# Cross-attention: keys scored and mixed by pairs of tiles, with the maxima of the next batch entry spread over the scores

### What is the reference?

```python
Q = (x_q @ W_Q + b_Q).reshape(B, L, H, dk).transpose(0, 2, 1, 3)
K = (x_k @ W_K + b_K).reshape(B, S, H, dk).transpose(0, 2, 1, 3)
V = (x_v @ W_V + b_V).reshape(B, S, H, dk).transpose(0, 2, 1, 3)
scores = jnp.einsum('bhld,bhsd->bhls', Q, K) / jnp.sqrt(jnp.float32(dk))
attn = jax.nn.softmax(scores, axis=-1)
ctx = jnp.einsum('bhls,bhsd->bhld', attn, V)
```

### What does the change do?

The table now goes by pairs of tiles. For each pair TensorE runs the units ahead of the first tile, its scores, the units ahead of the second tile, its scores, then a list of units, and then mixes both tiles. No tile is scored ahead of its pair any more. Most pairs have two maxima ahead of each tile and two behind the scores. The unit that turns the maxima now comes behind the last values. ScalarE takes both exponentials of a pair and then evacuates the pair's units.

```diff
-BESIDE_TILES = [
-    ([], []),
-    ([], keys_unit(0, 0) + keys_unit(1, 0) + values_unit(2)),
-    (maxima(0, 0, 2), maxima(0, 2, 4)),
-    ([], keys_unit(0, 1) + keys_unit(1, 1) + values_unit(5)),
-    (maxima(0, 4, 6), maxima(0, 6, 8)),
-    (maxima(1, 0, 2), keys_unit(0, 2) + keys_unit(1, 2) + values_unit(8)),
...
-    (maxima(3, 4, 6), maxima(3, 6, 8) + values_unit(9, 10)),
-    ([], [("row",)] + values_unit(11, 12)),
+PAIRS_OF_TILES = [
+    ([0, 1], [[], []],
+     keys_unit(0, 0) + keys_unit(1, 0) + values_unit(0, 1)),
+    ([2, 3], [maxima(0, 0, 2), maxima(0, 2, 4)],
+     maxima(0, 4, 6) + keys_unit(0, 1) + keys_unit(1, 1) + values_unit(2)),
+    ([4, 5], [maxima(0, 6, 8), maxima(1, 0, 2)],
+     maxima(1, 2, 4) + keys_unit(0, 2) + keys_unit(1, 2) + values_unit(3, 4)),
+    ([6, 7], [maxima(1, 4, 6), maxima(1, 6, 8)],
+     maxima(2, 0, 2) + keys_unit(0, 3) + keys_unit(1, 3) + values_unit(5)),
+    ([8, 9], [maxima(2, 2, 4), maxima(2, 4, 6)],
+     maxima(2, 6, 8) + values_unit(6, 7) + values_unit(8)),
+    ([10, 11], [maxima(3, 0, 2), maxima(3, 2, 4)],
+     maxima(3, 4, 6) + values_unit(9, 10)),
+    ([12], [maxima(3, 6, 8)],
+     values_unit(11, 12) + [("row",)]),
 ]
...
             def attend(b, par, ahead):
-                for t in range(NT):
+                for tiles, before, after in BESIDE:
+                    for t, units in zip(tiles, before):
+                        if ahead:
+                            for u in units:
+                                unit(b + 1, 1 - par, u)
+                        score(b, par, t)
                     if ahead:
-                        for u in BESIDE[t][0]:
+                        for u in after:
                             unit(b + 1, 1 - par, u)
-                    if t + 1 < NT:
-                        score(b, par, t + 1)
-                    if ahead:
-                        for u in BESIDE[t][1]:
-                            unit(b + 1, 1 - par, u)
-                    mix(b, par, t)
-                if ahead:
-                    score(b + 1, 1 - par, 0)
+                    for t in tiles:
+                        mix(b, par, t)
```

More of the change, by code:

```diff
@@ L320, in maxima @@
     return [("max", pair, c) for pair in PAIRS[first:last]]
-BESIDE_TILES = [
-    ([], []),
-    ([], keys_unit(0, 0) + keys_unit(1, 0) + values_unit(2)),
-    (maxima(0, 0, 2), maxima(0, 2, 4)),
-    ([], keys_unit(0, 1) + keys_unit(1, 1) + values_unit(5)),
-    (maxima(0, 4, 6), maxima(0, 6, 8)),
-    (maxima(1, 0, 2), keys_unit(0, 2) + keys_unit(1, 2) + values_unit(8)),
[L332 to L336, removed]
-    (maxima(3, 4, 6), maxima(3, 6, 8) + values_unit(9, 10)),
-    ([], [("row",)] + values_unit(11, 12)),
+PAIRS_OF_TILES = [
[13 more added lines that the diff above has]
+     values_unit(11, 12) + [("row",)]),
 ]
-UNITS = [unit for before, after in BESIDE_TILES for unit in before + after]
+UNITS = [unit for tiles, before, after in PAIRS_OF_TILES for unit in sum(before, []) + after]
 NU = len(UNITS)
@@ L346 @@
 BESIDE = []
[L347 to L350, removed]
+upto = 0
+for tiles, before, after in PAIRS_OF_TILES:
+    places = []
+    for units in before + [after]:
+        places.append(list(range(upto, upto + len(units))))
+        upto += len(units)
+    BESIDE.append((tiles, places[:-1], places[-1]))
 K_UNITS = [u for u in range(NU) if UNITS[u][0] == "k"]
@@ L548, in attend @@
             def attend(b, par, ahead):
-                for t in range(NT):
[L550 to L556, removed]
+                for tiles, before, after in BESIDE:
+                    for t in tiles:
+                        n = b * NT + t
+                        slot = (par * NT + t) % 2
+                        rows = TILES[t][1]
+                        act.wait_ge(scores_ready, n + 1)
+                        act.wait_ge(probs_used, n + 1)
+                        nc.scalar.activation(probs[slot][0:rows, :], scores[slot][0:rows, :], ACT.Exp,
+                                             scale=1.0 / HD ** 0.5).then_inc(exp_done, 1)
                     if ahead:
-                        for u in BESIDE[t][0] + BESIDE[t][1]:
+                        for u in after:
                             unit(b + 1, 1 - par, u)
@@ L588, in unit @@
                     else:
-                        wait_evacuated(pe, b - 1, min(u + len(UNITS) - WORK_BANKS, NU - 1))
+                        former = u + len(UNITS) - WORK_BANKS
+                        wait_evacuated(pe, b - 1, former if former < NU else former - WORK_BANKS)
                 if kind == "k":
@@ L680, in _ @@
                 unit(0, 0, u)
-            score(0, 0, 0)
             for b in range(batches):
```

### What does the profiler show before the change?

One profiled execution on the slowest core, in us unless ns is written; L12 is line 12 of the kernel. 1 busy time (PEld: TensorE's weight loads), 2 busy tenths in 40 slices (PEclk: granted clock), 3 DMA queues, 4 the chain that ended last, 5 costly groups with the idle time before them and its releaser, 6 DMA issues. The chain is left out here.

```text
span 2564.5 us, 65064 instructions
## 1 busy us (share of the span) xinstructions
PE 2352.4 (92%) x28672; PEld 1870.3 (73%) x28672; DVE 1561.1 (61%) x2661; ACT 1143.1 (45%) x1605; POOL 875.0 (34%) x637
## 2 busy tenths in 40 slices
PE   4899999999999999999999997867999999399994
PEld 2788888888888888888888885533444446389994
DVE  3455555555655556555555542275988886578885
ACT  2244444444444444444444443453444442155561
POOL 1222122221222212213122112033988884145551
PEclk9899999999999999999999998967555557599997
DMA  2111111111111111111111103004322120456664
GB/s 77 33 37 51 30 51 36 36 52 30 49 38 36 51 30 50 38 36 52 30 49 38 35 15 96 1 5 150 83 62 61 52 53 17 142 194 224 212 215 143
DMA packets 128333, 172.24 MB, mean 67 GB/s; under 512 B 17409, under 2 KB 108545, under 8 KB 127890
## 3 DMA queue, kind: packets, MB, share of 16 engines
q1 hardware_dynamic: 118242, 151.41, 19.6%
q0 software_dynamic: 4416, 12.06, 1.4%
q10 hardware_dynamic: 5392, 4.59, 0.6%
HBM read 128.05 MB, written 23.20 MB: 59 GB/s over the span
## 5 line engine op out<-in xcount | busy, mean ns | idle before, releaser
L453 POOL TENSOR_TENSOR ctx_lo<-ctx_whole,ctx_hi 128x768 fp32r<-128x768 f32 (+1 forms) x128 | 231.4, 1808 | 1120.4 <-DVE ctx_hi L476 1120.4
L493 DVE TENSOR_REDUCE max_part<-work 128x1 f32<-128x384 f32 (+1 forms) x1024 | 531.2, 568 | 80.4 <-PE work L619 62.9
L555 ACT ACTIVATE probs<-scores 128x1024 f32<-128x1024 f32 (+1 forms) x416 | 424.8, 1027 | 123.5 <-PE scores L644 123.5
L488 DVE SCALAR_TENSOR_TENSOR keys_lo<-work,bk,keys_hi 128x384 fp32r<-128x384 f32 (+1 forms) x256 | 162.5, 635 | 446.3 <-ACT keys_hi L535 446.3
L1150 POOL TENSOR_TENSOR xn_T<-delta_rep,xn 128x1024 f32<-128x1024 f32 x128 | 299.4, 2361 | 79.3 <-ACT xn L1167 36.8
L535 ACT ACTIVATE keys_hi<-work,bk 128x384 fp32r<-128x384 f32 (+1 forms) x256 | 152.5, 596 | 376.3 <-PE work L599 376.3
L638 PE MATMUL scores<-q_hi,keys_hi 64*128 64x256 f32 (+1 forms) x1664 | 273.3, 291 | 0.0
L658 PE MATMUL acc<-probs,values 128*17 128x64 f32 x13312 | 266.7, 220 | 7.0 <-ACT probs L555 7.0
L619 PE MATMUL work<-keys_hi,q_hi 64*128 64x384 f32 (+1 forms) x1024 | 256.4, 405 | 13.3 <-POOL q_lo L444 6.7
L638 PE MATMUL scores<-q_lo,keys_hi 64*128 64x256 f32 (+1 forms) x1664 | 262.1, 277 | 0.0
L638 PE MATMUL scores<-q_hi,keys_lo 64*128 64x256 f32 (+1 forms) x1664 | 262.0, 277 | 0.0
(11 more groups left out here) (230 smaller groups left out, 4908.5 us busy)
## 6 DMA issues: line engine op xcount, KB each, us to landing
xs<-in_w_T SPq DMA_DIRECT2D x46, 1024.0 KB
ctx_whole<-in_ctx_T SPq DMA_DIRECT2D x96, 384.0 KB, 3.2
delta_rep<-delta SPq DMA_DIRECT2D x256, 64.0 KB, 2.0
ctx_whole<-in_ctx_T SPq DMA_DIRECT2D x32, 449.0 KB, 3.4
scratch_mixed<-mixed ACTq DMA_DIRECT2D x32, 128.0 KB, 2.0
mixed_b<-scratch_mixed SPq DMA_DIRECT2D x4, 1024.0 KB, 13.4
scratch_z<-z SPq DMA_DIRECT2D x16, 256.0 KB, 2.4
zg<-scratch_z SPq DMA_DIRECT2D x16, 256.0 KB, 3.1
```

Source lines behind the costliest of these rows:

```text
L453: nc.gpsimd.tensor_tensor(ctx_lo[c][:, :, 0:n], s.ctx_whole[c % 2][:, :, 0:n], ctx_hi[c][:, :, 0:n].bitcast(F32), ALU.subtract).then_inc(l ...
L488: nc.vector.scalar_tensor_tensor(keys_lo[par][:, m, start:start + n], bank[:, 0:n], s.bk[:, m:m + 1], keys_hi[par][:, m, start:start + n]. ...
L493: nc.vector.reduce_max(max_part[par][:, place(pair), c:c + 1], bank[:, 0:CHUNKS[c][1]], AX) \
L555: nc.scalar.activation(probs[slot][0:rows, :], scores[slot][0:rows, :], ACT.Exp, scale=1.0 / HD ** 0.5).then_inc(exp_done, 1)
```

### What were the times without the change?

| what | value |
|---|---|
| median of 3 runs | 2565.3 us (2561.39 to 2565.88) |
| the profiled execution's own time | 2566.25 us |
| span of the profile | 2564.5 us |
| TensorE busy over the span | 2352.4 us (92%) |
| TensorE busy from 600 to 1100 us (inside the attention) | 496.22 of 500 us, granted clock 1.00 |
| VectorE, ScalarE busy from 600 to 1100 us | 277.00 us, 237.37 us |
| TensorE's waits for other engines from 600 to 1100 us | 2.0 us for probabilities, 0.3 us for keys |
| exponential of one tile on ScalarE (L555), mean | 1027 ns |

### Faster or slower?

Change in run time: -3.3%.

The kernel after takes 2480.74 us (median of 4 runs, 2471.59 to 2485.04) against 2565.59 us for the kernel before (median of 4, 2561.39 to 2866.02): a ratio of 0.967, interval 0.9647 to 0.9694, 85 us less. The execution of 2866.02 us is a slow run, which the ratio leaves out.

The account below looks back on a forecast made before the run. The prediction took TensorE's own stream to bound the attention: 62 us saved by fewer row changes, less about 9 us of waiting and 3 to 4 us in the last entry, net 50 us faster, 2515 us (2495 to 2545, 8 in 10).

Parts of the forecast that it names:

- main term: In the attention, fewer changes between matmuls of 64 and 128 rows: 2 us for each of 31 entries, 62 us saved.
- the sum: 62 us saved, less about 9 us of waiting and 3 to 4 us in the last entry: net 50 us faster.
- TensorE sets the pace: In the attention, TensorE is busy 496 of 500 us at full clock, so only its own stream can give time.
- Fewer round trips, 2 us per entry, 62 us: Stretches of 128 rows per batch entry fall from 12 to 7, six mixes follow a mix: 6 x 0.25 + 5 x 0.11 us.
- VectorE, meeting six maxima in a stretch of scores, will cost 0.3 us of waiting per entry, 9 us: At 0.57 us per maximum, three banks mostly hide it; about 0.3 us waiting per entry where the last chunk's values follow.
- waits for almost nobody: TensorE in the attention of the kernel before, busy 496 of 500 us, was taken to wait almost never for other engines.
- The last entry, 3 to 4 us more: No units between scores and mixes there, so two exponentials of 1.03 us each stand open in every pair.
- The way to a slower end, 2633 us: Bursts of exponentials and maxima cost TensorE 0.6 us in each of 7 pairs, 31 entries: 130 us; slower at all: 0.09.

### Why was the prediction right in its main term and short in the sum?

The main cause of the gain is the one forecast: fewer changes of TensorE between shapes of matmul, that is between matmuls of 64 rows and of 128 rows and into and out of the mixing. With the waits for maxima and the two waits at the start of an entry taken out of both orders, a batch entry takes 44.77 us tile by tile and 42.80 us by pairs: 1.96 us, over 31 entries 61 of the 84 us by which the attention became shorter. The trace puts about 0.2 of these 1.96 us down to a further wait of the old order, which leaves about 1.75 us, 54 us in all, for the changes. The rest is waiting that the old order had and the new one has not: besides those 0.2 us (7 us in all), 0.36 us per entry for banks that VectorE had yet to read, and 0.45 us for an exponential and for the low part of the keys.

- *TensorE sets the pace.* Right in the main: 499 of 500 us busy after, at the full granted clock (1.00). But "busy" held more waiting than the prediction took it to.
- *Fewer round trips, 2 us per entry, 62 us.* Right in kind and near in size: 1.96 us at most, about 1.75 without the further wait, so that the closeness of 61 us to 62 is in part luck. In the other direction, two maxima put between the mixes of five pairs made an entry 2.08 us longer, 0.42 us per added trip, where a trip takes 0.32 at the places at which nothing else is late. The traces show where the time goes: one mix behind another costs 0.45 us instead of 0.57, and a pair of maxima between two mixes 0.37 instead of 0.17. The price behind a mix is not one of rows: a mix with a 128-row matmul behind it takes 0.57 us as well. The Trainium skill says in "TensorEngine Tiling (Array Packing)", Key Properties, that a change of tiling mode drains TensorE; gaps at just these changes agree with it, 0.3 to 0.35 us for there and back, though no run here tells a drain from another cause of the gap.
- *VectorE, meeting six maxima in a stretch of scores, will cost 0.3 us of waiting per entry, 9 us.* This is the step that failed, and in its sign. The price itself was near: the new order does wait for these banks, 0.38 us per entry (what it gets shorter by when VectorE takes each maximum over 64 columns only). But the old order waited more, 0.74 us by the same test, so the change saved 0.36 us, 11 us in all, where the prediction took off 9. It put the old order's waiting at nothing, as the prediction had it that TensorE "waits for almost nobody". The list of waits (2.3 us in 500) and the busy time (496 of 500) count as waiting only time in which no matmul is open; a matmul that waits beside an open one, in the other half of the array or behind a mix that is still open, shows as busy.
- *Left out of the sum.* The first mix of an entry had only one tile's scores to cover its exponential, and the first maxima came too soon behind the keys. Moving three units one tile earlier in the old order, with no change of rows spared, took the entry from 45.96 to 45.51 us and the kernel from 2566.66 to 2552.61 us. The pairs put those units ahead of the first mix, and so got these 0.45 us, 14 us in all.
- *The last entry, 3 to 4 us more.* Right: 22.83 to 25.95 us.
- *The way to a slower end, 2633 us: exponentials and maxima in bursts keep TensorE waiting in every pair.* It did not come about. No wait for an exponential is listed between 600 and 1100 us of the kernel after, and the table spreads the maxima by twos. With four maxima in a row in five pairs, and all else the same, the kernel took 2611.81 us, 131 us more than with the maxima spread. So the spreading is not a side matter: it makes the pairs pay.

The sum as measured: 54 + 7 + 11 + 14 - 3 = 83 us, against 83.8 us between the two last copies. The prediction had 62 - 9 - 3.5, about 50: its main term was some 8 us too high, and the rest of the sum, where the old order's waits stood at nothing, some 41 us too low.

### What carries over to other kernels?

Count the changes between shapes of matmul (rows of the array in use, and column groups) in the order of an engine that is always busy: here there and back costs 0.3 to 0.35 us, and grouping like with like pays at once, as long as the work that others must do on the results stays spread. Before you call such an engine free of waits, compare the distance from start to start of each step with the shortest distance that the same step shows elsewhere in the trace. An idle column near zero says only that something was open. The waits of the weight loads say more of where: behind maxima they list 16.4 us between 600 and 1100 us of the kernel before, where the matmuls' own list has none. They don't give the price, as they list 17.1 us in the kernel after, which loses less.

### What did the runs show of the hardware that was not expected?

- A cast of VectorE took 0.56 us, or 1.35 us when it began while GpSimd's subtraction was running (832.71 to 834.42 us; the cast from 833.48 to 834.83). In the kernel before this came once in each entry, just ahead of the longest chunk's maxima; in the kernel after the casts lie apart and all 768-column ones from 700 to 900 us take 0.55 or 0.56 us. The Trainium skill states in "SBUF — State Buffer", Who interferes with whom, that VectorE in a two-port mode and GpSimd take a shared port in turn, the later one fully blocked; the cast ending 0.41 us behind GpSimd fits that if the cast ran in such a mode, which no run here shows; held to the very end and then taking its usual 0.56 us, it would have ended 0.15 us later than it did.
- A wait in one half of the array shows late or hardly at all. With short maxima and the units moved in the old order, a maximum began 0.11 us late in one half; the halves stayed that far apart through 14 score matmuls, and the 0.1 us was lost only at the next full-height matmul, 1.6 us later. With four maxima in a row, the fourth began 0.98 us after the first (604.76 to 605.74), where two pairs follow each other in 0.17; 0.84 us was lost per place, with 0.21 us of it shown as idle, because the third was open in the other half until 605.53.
※ ※ ※
Look for the word "meeting" in the listing above and state how many lines have it; give the number and nothing else.

▸ Result: 2